By most accounts, one ought to be able to change the encoding of a UTF-8 file to a Latin-1 (ISO-8859-1) encoding by a trivial invocation of iconv such as:
iconv -c -f utf-8 -t ISO-8859-1//TRANSLIT
However, this fails to deal with accented characters properly. Consider for example:
$ echo $LC_ALL
C
$ cat Gonzalez.txt
González, M.
$ file Gonzalez.txt
Gonzalez.txt: UTF-8 Unicode text
$ iconv -c -f utf-8 -t ISO-8859-1//TRANSLIT < Gonzalez.txt > out
$ file out
out: ASCII text
$ cat out
Gonzalez, M.
I've tried various variations of the above, but none properly handles the accented "a", the point being that Latin-1 does have an accented "a".
Indeed, uconv
does handle the situation properly:
$ uconv -x Any-Accents -f utf-8 -t l1 < Gonzalez.txt > out
$ file out
out: ISO-8859 text
Opening the file in emacs or
Sublime shows the accented "a" properly. Same thing using -x nfc
.
Unfortunately, my target environment does not permit a solution using "uconv", so I am looking for a simple solution using either iconv or Python3.
python3 attempts
My attempts using python3 so far have not been successful.
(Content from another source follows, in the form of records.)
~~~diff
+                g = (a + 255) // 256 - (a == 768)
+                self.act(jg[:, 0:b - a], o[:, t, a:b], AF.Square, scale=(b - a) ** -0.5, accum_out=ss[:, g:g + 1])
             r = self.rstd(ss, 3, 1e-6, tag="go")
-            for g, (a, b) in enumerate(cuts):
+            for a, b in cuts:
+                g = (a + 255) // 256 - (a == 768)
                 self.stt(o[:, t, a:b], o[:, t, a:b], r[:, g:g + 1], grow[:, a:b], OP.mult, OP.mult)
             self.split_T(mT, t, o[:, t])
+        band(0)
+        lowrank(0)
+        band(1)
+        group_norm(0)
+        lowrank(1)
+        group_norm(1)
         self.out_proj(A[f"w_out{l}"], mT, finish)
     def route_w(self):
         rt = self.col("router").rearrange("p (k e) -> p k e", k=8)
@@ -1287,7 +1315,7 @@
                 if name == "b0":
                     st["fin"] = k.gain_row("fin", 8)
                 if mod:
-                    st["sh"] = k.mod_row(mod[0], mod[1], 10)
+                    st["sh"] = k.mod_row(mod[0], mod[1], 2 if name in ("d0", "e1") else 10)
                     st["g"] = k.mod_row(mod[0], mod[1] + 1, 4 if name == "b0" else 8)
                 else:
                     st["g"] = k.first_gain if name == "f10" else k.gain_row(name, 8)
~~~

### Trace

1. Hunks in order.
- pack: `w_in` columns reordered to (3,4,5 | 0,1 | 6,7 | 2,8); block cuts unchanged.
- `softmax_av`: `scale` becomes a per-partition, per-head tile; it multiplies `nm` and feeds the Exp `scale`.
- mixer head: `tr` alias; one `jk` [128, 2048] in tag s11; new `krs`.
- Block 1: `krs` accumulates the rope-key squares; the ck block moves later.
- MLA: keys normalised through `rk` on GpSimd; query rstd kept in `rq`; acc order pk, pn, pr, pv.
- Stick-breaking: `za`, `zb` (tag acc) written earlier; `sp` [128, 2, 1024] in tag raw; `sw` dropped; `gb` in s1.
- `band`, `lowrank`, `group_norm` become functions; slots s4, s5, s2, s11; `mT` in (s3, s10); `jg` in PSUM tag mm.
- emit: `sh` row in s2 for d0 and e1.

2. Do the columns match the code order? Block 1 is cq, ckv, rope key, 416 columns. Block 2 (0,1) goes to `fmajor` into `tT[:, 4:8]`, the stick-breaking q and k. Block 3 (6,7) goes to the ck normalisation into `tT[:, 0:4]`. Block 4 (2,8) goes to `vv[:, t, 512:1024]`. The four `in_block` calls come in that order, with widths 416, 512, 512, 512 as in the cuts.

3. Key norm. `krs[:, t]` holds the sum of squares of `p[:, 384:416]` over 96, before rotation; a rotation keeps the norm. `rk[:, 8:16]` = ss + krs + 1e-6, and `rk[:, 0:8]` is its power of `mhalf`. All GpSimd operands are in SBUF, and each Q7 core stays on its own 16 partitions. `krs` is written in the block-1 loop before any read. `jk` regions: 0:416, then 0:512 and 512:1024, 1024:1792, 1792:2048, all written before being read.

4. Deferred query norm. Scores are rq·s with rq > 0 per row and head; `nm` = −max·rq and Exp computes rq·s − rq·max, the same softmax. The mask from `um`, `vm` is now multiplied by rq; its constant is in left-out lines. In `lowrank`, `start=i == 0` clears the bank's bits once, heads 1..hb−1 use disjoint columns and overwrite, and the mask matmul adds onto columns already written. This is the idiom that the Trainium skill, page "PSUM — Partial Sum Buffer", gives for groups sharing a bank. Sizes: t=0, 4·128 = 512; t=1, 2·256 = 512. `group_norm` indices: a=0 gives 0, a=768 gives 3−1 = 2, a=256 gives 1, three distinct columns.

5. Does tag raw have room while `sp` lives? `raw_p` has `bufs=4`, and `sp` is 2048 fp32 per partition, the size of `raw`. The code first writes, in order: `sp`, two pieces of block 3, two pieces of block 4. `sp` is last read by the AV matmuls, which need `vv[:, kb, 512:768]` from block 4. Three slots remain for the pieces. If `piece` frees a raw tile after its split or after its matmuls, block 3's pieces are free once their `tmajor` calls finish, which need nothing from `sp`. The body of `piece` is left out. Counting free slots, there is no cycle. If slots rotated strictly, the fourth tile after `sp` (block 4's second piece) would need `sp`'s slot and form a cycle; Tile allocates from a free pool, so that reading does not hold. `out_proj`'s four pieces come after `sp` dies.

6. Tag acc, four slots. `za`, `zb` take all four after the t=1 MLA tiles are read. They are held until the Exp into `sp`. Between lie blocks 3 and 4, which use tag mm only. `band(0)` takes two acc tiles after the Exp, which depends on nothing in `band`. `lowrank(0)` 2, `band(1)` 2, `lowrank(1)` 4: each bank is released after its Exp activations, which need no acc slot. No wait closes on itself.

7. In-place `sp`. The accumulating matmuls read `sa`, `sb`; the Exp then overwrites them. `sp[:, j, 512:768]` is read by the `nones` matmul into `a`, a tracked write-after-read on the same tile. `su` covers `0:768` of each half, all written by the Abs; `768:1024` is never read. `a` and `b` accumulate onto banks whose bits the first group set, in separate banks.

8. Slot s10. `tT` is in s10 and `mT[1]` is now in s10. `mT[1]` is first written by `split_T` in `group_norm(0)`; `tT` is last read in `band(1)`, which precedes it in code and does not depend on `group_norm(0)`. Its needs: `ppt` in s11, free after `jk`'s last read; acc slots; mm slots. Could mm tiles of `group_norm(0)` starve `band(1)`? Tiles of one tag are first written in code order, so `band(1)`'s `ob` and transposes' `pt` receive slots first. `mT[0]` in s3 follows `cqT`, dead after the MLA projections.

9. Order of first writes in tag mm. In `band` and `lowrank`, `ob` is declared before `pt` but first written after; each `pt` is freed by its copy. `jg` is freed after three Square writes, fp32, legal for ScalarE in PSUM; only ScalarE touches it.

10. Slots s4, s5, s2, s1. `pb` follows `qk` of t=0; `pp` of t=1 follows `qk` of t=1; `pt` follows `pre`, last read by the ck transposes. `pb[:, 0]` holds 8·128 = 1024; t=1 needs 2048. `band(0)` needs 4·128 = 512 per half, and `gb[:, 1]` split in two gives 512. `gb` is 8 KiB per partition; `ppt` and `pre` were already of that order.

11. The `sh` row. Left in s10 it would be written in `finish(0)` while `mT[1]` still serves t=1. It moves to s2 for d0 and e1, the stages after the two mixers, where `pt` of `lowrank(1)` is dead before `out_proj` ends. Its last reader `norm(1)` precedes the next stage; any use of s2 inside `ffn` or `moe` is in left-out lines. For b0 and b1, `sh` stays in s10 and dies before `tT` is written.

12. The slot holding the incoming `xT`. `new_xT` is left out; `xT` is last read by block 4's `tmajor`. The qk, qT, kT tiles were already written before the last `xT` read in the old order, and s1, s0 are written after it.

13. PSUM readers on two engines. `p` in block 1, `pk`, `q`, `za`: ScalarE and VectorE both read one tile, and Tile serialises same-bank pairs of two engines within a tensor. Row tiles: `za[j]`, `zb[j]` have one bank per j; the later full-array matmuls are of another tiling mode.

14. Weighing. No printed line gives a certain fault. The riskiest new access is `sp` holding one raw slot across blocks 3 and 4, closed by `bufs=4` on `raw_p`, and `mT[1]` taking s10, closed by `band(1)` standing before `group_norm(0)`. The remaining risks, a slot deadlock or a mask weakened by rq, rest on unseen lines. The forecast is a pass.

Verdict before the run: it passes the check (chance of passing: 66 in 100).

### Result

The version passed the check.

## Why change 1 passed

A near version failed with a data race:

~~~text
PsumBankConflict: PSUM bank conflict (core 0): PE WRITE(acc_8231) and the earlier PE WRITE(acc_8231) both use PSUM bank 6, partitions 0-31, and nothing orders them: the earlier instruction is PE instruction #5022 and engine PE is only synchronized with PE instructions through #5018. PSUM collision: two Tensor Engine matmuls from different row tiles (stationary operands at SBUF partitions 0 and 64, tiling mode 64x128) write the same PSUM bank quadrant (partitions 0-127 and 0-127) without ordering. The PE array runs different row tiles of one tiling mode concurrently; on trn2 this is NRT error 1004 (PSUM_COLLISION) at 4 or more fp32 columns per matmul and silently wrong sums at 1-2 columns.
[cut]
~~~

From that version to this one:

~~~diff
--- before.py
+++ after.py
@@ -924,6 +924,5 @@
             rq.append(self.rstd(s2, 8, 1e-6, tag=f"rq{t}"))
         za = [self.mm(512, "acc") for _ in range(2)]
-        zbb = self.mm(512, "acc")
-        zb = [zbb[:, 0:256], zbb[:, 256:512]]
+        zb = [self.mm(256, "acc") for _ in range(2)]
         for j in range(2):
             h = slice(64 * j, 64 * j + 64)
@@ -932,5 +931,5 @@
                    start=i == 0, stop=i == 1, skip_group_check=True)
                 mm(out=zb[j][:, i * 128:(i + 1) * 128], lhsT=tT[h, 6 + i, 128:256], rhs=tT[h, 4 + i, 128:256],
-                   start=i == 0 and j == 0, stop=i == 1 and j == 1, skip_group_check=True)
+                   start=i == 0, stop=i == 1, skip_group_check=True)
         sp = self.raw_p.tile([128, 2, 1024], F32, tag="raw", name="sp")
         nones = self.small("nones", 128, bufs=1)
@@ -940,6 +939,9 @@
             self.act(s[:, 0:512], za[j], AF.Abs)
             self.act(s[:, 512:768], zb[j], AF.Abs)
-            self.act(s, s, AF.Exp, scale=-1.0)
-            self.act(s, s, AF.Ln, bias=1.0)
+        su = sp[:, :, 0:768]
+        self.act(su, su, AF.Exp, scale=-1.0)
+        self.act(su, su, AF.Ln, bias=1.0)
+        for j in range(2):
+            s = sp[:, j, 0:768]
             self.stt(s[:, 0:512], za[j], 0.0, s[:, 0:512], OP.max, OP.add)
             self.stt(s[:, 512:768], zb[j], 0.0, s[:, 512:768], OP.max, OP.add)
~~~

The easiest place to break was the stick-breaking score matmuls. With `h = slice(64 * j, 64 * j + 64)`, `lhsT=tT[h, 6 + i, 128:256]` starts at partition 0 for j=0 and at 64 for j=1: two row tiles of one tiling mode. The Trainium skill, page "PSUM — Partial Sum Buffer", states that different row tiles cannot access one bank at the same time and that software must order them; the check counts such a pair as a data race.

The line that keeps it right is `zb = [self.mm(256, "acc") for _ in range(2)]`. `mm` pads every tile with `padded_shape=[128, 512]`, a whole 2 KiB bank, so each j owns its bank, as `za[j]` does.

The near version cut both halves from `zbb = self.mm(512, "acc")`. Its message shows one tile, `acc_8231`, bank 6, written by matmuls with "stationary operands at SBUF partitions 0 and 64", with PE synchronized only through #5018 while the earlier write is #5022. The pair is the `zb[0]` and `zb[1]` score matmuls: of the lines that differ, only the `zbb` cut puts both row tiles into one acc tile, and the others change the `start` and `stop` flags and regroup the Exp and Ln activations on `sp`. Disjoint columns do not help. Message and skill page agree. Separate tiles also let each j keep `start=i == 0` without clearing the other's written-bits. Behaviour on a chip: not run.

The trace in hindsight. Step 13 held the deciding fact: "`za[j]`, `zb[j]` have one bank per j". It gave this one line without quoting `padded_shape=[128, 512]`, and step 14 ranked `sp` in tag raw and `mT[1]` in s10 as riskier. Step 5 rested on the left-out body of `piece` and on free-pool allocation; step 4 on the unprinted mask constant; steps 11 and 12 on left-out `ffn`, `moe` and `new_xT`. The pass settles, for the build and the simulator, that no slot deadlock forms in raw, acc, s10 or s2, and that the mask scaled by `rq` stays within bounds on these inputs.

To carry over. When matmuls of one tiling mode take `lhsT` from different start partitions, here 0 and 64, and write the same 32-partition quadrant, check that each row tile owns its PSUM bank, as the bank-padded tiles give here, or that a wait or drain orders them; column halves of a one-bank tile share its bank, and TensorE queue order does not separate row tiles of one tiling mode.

For example, the following:
import sys
import fileinput # allows file to be specified or else reads from STDIN
for line in fileinput.input():
l=line.encode("latin-1","replace")
sys.stdout.buffer.write(l)
produces:
Gonza?lez, M.
(That's a literal "?".)
I've tried various other Python3 possibilities, so far without success.
Please note that I've reviewed numerous SO questions on this topic, but the answers using iconv or Python3 do not handle Gonzalez.txt properly.